AT_arc190_b [ARC190B] L Partition

There is an $ N \times N $ grid. Let $ (i,j) $ denote the cell at the $ i $ -th row from the top and the $ j $ -th column from the left. For $ K = 1, 2, \ldots, N $ , a **level $ K $ L-shape** is a set of $ 2K - 1 $ cells that satisfies at least one of the following four conditions: - All cells reachable from a certain cell $ (i,j) $ by moving down or right between $ 0 $ and $ K-1 $ cells, inclusive (where $ 1 \leq i \leq N-K+1 $ , $ 1 \leq j \leq N-K+1 $ ). - All cells reachable from a certain cell $ (i,j) $ by moving down or left between $ 0 $ and $ K-1 $ cells, inclusive (where $ 1 \leq i \leq N-K+1 $ , $ K \leq j \leq N $ ). - All cells reachable from a certain cell $ (i,j) $ by moving up or right between $ 0 $ and $ K-1 $ cells, inclusive (where $ K \leq i \leq N $ , $ 1 \leq j \leq N-K+1 $ ). - All cells reachable from a certain cell $ (i,j) $ by moving up or left between $ 0 $ and $ K-1 $ cells, inclusive (where $ K \leq i \leq N $ , $ K \leq j \leq N $ ). You are given a cell $ (a,b) $ and $ Q $ queries $ k_1, \ldots, k_Q $ . For each $ i $ , print the number, modulo $ 998244353 $ , of ways to partition the entire grid into exactly one level $ 1 $ L-shape, one level $ 2 $ L-shape, $ \ldots $ , and one level $ N $ L-shape so that cell $ (a,b) $ is contained in the level $ k_i $ L-shape.

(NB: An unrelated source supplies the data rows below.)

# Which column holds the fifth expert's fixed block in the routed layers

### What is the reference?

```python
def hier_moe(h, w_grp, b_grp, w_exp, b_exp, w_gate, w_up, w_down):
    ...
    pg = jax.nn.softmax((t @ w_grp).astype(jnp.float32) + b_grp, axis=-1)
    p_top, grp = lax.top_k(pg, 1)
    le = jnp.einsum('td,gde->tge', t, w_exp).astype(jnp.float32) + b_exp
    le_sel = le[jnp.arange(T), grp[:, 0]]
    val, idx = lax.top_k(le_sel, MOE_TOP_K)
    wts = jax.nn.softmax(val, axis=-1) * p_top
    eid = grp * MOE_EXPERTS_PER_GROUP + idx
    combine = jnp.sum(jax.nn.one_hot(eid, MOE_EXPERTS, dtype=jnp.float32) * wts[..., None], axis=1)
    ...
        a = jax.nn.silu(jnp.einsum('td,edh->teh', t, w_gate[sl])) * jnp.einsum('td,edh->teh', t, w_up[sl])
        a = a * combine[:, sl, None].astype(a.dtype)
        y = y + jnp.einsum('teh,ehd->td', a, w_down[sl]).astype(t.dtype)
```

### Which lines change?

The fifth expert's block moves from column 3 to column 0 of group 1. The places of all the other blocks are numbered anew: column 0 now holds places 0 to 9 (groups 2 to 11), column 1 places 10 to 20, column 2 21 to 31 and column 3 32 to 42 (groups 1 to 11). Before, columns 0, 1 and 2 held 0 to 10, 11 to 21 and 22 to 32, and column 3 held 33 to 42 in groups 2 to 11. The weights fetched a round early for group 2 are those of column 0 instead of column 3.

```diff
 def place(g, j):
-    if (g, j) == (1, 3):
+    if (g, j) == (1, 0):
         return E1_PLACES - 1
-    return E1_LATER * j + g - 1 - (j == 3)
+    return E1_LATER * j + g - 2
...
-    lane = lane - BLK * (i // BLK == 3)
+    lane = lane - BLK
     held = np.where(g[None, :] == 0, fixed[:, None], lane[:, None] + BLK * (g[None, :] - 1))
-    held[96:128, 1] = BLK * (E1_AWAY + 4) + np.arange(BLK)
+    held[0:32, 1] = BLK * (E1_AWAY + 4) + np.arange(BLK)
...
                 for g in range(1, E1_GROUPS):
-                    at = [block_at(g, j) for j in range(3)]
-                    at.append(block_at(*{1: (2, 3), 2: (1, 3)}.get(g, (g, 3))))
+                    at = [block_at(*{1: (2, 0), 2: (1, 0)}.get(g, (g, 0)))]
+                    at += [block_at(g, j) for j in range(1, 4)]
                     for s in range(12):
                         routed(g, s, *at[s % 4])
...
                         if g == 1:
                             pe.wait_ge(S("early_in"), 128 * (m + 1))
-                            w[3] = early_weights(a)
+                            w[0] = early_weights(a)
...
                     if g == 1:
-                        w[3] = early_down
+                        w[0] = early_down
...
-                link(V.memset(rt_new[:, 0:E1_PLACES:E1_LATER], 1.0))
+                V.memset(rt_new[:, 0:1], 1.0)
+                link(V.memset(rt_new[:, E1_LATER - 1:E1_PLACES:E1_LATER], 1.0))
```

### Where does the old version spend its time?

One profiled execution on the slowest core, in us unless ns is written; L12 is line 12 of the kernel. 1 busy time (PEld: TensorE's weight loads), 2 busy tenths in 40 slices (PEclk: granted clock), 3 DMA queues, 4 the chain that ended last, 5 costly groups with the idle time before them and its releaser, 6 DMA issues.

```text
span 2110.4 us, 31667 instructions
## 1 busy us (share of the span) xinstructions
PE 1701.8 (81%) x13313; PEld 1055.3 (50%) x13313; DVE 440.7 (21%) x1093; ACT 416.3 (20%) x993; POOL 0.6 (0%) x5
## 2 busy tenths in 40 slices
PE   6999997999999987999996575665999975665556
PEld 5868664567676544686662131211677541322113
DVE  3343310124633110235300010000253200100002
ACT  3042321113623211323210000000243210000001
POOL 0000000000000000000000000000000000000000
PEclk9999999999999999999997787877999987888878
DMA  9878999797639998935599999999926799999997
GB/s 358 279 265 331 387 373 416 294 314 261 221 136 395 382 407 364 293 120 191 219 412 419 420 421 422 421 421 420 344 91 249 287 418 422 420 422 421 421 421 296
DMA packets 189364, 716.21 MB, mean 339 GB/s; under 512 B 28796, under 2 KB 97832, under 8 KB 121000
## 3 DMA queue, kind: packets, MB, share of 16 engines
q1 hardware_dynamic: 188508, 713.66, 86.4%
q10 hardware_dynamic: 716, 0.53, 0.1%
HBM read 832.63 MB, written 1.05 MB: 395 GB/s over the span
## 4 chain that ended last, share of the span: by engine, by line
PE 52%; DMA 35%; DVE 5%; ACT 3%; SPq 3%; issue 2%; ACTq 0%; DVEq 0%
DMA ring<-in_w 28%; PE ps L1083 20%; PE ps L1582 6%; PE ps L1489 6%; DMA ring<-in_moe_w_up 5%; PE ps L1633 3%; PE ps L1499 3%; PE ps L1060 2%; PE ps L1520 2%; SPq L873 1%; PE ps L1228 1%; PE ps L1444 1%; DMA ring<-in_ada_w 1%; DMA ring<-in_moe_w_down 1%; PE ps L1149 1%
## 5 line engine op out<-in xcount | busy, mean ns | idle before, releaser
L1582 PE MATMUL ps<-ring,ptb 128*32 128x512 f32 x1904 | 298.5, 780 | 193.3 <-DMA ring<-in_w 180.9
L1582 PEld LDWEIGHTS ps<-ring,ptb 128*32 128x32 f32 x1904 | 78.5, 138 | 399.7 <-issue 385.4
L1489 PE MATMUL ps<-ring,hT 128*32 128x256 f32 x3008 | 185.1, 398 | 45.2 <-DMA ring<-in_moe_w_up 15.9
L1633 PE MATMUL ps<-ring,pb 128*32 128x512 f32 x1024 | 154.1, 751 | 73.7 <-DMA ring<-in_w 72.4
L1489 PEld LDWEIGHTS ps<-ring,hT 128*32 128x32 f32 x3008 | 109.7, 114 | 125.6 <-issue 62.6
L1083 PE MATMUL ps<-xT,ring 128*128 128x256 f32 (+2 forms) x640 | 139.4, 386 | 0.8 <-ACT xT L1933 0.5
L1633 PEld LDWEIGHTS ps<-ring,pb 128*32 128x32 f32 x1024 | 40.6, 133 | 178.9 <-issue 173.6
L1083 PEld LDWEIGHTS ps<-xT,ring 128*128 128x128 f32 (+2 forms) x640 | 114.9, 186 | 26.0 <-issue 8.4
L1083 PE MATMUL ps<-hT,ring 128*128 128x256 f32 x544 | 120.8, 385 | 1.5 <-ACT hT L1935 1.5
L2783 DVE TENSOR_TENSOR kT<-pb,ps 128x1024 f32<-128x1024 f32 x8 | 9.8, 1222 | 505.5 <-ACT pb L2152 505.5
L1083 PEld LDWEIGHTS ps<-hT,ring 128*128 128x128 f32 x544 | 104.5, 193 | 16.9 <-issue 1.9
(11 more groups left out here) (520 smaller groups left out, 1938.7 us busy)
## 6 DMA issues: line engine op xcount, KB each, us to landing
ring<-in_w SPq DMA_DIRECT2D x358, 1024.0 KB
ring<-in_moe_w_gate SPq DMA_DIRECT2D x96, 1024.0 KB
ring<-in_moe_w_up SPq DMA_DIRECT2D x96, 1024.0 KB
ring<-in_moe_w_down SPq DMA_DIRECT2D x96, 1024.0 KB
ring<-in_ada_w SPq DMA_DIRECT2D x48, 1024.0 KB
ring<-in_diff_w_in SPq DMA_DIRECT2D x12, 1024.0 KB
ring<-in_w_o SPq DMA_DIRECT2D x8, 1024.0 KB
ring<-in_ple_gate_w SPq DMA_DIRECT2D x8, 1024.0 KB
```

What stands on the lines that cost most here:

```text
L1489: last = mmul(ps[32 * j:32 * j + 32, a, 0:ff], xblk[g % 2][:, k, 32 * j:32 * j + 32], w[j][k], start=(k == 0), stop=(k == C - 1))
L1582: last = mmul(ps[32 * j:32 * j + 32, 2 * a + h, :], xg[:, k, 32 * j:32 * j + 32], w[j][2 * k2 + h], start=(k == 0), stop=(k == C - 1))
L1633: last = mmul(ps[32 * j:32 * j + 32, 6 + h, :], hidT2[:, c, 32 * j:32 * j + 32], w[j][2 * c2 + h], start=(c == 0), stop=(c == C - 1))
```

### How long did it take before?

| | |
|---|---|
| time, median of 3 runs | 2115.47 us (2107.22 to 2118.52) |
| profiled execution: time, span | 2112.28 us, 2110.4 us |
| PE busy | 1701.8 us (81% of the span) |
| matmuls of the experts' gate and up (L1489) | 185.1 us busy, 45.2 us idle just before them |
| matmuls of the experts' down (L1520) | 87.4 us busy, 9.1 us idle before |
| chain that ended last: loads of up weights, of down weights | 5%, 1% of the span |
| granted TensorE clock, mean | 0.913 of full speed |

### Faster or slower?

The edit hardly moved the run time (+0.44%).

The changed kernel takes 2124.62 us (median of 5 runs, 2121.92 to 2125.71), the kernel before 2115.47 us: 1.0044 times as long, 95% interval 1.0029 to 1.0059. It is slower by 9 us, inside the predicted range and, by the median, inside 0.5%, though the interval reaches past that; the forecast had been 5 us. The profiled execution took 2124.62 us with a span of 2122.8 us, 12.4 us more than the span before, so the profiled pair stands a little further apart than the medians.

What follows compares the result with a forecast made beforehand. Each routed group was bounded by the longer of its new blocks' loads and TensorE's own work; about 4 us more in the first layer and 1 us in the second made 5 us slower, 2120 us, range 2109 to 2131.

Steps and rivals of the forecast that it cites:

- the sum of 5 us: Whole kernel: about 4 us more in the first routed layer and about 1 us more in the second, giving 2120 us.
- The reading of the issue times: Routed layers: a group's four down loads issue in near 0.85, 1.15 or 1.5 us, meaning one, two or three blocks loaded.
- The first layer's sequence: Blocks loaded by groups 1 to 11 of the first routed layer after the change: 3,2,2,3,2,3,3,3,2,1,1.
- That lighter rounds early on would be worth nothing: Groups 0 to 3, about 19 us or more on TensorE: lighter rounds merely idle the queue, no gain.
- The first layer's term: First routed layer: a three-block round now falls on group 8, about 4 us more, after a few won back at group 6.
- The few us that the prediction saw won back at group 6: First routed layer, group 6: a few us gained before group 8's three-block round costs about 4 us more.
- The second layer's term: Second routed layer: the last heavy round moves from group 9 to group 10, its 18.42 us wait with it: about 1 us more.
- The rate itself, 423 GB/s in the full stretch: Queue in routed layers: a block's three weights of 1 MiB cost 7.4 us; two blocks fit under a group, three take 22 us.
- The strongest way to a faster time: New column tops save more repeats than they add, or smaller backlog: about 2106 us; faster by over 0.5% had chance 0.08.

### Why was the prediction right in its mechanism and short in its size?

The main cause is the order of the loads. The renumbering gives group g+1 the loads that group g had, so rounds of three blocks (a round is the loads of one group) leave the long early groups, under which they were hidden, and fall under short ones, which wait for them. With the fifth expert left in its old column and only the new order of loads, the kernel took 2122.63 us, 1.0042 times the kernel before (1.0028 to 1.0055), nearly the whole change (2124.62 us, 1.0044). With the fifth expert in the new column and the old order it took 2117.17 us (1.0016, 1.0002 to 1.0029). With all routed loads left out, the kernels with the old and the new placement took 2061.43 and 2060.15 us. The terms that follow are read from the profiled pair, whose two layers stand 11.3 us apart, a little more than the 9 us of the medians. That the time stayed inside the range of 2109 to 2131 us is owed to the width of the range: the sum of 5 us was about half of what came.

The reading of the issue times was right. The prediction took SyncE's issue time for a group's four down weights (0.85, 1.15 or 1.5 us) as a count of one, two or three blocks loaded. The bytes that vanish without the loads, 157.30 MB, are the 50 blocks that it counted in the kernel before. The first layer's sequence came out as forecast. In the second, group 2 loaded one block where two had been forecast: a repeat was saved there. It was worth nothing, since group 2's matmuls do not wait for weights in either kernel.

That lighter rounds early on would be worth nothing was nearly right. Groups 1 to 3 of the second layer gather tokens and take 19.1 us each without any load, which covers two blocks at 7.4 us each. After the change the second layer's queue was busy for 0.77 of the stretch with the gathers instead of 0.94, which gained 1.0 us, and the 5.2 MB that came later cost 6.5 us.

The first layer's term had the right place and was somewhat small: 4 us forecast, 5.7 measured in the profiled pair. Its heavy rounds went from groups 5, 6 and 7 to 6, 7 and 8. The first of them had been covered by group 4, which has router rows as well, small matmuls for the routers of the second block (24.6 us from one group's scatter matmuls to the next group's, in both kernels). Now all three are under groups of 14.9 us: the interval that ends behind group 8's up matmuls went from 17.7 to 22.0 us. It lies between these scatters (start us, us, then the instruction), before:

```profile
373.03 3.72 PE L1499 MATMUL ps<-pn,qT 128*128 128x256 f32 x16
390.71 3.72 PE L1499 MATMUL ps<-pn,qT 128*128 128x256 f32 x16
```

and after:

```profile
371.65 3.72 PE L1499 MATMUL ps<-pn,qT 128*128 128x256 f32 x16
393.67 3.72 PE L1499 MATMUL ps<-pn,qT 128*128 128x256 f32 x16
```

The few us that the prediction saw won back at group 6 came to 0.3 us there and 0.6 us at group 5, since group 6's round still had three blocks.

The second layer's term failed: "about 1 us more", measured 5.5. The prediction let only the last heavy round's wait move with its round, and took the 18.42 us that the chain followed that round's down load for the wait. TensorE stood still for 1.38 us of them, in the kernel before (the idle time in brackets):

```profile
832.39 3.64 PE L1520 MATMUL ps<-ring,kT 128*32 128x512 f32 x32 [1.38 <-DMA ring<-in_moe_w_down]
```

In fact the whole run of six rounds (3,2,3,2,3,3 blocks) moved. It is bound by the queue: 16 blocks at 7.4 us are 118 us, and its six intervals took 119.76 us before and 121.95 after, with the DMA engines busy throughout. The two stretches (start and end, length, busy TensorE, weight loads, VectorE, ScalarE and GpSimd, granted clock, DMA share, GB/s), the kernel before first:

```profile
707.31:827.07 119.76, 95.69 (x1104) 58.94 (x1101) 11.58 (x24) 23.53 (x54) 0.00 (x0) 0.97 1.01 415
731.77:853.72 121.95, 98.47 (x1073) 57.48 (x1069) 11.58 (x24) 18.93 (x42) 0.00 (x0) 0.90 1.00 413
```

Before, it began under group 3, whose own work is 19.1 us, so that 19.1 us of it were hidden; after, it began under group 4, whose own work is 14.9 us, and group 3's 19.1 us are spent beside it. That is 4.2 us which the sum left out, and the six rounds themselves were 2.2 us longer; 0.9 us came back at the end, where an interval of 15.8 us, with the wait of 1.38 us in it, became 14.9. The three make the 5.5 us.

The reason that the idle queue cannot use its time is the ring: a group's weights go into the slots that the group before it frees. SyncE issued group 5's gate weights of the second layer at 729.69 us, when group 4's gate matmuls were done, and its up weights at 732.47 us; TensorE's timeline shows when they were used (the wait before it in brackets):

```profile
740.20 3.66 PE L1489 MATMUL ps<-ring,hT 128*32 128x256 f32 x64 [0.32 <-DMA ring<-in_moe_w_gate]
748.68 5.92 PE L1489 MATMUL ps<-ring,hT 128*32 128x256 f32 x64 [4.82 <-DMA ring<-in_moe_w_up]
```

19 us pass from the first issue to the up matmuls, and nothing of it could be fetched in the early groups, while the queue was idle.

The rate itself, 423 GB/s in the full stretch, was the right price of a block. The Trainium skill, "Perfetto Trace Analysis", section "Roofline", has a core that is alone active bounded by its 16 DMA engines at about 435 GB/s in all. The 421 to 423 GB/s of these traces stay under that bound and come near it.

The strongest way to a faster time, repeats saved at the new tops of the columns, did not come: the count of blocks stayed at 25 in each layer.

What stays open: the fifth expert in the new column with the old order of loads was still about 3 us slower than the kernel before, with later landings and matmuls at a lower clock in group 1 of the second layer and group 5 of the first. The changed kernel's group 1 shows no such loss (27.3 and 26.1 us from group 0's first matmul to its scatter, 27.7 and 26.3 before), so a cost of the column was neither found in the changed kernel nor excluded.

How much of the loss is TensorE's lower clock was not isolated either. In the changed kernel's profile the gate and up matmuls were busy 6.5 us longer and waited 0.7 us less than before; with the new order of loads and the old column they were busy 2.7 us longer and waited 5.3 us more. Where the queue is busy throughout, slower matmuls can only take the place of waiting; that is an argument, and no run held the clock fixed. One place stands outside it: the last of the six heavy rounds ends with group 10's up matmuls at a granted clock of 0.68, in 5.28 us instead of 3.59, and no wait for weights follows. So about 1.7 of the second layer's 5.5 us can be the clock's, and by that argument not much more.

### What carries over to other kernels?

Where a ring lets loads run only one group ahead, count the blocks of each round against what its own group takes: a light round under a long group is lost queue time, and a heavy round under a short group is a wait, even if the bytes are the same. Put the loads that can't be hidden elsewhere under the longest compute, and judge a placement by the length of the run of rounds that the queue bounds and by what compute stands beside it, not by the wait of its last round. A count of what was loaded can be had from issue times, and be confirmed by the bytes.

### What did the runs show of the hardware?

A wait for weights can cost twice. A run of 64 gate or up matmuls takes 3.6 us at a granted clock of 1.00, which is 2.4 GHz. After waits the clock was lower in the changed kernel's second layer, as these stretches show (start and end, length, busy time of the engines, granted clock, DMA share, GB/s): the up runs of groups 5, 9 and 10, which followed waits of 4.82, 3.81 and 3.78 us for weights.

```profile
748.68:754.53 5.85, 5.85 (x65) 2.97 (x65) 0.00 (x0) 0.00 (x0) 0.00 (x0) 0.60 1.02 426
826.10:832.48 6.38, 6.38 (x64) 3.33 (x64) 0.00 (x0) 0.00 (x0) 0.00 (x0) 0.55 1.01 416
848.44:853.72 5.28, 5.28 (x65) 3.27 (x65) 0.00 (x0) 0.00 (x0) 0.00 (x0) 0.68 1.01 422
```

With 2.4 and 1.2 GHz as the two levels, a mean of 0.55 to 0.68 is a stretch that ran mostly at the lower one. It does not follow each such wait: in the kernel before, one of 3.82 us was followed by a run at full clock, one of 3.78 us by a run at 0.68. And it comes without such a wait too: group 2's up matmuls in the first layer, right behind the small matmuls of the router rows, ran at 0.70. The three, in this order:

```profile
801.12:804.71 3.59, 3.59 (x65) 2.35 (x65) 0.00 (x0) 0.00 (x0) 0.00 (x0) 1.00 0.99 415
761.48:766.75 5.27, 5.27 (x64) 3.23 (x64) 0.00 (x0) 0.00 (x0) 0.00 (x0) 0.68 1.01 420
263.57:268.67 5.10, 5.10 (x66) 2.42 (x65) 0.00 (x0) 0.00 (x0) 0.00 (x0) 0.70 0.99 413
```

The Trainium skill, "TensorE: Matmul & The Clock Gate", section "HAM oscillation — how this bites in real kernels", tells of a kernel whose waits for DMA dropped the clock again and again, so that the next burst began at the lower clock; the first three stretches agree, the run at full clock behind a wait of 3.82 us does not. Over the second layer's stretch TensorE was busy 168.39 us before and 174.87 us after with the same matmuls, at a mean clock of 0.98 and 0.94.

The input is given from Standard Input in the following format: > $ N $ $ a $ $ b $ $ Q $ $ k_1 $ $ \cdots $ $ k_Q $

Print $ Q $ lines. The $ i $ -th line should contain the number, modulo $ 998244353 $ , of ways to partition the grid into exactly one level $ 1 $ L-shape, one level $ 2 $ L-shape, $ \ldots $ , and one level $ N $ L-shape so that cell $ (a,b) $ is contained in the level $ k_i $ L-shape.

### Sample Explanation 1 The six ways shown in the following figure are the solutions. In the figure, an integer $ k $ in a cell means that the cell belongs to the level $ k $ L-shape.  ### Constraints - $ 1 \leq N \leq 10^7 $ - $ 1 \leq a \leq N $ - $ 1 \leq b \leq N $ - $ 1 \leq Q \leq \min\lbrace N, 200000 \rbrace $ - $ 1 \leq k_1 < \cdots < k_Q \leq N $ - All input values are integers.